If hygiene and sock changes aren’t cutting it, applying antiperspirant to the soles of your feet can significantly reduce sweating. The same aluminum-based compounds in underarm antiperspirants work on feet, but feet typically need a higher concentration to be effective. Products designed for excessive sweating contain 10% to 30% aluminum chloride, with foot-specific formulations sometimes going up to 40%.

For best results, apply the antiperspirant at night before bed. Your sweat glands are least active during sleep, which gives the aluminum ions six to eight hours to diffuse into the sweat ducts and form a temporary plug. If you apply it during the day when your feet are actively sweating, the product gets washed away before it can work. Start with nightly applications until you notice a difference, then reduce to every few days as needed.

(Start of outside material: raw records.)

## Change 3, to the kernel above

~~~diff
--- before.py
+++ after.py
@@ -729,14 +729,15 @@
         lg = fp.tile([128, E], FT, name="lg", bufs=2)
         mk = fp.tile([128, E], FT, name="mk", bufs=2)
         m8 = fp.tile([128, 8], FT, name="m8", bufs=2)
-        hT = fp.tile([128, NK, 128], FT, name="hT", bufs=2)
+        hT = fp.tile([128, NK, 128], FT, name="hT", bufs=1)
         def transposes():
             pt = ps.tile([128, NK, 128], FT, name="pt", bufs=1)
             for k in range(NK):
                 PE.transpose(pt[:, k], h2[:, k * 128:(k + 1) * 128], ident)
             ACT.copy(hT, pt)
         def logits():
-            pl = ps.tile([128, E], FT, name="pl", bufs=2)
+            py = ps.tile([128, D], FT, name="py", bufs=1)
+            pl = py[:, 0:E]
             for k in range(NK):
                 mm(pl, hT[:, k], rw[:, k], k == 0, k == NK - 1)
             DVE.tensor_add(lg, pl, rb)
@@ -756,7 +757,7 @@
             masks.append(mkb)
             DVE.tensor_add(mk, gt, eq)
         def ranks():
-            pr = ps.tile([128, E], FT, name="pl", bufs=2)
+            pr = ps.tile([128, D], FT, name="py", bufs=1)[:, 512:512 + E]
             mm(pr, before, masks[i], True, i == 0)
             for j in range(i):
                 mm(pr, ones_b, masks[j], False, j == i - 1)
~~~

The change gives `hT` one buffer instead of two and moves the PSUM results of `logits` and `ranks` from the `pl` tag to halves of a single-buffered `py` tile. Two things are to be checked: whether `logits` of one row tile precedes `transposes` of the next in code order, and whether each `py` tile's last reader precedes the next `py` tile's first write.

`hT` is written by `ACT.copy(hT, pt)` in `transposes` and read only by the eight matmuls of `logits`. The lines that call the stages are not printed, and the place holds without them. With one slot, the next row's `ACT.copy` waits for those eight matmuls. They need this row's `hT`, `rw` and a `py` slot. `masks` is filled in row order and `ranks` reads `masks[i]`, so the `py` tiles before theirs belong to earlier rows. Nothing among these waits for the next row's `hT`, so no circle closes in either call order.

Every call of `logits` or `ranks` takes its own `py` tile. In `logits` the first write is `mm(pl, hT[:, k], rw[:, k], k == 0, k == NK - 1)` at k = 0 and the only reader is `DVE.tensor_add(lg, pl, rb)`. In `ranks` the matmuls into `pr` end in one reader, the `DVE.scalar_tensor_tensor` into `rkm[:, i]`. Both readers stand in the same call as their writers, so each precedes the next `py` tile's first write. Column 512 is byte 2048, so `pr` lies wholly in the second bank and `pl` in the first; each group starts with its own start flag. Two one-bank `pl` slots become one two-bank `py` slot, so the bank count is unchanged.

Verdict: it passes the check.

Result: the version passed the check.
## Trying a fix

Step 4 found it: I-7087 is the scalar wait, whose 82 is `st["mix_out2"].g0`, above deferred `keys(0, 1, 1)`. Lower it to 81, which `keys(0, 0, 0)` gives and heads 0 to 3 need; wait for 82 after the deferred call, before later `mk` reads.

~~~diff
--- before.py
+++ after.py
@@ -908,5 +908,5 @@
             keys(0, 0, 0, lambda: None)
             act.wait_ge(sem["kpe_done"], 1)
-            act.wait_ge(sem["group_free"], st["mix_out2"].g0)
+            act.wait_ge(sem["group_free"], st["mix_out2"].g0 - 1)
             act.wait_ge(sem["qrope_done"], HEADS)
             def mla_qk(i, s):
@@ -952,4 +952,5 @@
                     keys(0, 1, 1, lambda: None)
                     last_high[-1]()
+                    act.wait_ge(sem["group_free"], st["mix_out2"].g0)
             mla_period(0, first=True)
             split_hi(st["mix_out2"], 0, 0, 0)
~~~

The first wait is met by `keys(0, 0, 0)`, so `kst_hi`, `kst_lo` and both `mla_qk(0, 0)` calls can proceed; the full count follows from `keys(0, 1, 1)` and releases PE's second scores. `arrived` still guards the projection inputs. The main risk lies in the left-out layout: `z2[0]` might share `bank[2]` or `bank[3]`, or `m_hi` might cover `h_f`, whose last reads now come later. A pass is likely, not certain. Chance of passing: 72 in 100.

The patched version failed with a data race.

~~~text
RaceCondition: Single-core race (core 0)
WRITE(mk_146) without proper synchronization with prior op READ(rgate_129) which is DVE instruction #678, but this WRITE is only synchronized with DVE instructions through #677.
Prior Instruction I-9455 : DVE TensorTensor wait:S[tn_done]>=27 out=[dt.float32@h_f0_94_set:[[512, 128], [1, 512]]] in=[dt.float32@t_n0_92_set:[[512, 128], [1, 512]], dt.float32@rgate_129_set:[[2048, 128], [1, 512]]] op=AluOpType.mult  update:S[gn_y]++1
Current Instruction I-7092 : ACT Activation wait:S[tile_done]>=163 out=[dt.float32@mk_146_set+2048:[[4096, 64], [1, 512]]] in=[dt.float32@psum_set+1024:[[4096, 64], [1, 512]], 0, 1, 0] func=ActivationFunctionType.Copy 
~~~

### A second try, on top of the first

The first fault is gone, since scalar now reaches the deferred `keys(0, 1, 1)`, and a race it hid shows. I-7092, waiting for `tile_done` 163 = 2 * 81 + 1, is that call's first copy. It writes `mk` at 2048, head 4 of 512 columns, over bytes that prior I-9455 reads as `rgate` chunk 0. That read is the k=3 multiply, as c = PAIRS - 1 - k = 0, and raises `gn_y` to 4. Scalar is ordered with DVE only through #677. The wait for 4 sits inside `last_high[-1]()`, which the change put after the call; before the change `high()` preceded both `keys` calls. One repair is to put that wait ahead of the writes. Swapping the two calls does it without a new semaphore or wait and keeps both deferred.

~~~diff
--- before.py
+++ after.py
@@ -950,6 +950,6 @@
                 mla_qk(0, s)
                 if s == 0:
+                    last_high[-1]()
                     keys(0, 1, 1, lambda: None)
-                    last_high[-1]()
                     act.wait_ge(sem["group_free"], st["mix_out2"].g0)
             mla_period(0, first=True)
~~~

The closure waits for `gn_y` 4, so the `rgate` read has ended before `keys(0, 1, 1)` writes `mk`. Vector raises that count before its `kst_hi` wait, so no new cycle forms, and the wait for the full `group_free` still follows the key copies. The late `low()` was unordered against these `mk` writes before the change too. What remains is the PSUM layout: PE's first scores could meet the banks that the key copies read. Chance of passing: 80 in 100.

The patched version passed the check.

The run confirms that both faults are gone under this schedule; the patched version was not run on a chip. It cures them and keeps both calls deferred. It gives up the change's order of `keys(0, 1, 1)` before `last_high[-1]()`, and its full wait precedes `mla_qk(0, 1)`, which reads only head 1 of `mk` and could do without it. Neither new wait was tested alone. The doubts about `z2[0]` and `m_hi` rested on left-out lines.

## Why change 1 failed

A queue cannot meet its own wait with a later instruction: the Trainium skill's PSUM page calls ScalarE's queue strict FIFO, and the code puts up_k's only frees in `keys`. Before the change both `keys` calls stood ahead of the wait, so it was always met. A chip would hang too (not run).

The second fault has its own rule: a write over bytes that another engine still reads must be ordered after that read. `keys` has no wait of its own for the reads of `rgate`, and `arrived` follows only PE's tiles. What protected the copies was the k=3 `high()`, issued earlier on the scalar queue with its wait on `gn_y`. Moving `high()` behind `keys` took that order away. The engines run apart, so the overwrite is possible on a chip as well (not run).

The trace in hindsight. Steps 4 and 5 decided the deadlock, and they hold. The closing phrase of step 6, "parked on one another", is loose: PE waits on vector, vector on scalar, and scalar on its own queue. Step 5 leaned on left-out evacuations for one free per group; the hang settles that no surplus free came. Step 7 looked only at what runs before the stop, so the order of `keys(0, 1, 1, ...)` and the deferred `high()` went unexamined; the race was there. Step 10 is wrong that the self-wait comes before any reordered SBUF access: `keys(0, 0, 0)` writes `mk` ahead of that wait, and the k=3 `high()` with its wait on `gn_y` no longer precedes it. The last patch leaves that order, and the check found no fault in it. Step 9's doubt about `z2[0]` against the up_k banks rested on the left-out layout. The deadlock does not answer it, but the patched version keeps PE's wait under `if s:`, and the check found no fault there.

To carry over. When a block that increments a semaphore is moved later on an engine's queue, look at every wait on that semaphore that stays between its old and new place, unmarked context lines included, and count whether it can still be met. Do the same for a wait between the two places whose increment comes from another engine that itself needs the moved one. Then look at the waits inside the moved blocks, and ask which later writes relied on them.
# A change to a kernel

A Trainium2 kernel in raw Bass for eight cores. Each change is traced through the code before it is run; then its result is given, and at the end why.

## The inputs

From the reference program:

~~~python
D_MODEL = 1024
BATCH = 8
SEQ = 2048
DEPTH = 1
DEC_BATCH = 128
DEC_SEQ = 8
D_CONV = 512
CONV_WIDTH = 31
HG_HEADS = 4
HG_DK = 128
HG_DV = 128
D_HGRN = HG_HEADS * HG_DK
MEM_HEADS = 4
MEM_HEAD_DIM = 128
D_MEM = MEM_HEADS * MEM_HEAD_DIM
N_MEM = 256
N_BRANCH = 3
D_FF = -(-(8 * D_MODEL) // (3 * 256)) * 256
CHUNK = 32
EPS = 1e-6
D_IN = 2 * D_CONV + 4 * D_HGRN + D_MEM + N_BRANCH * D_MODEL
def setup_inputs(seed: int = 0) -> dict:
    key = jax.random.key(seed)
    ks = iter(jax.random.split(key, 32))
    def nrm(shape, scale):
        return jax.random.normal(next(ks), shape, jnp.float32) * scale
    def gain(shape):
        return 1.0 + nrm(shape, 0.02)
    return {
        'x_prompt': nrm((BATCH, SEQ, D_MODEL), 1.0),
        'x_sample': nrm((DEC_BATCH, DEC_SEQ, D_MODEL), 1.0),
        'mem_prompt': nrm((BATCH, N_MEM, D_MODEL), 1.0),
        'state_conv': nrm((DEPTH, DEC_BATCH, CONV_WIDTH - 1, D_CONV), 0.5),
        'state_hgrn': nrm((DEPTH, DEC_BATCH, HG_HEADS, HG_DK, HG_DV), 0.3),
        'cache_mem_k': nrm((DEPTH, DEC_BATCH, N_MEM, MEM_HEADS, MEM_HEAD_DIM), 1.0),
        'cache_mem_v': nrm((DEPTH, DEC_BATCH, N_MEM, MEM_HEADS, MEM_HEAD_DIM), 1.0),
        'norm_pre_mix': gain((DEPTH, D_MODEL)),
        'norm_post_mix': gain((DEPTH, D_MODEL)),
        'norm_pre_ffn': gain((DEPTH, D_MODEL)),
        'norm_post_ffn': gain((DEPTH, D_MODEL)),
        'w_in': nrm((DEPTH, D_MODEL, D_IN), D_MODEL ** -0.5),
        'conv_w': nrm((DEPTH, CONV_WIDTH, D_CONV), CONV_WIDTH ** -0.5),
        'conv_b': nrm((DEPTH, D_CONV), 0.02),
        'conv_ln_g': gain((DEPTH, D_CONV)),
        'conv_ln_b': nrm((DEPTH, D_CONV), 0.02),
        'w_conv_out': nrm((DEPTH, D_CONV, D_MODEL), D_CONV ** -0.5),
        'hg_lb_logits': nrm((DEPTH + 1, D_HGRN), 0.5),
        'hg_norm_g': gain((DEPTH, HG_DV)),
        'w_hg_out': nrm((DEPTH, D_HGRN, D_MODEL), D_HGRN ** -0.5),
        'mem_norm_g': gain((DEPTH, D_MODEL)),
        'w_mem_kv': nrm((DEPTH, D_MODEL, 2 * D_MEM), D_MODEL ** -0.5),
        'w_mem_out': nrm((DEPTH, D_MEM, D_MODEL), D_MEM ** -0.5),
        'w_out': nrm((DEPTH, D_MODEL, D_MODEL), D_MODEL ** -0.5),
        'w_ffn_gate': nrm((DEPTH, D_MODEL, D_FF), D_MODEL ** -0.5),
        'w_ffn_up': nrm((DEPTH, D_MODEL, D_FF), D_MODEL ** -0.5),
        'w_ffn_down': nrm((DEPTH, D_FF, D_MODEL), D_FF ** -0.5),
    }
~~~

If a standard foot antiperspirant doesn’t help enough, wrapping your feet in plastic wrap after application (a technique called occlusion) can increase absorption. This is worth trying before moving on to stronger medical options.

When Basic Fixes Aren’t Enough

Some people produce far more foot sweat than average, a condition called plantar hyperhidrosis. If you’ve tried everything above and your feet still drench through socks within an hour, a treatment called iontophoresis may help. It works by passing a mild electrical current through water while your feet are submerged, temporarily disrupting sweat gland activity. The initial schedule involves two to three sessions per week for three to four weeks, with each session lasting 20 to 30 minutes. Up to 85% of people with excessive hand and foot sweating find relief with this approach, according to the British Association of Dermatologists. After the initial course, you maintain results with weekly to monthly sessions at home using a personal device.

Persistent odor paired with red or brown scaly patches between your toes or in skin folds could point to a bacterial skin infection called erythrasma rather than ordinary foot smell. These patches are often mistaken for fungal infections, but they’re caused by a different type of bacteria. A doctor can distinguish erythrasma from athlete’s foot using a special ultraviolet lamp that causes the infected skin to glow coral pink. This matters because the treatments are different, and no amount of antifungal cream will fix a bacterial infection.

A Practical Daily Routine

The most effective approach combines several of these strategies rather than relying on any single one. A routine that works for most people looks like this:

  • Morning: Wash and thoroughly dry feet, apply antiperspirant to soles if needed, put on moisture-wicking or merino wool socks, and choose shoes you didn’t wear yesterday.
  • Midday: Change socks if your feet feel damp.
  • Evening: Wash feet again, do a tea or Epsom salt soak two to three times per week, and sprinkle baking soda in the shoes you wore that day.

Most people notice a significant improvement within one to two weeks of following this kind of routine consistently. The bacteria responsible for the smell need moisture and dead skin to thrive, so every step you take to reduce those two things compounds the effect.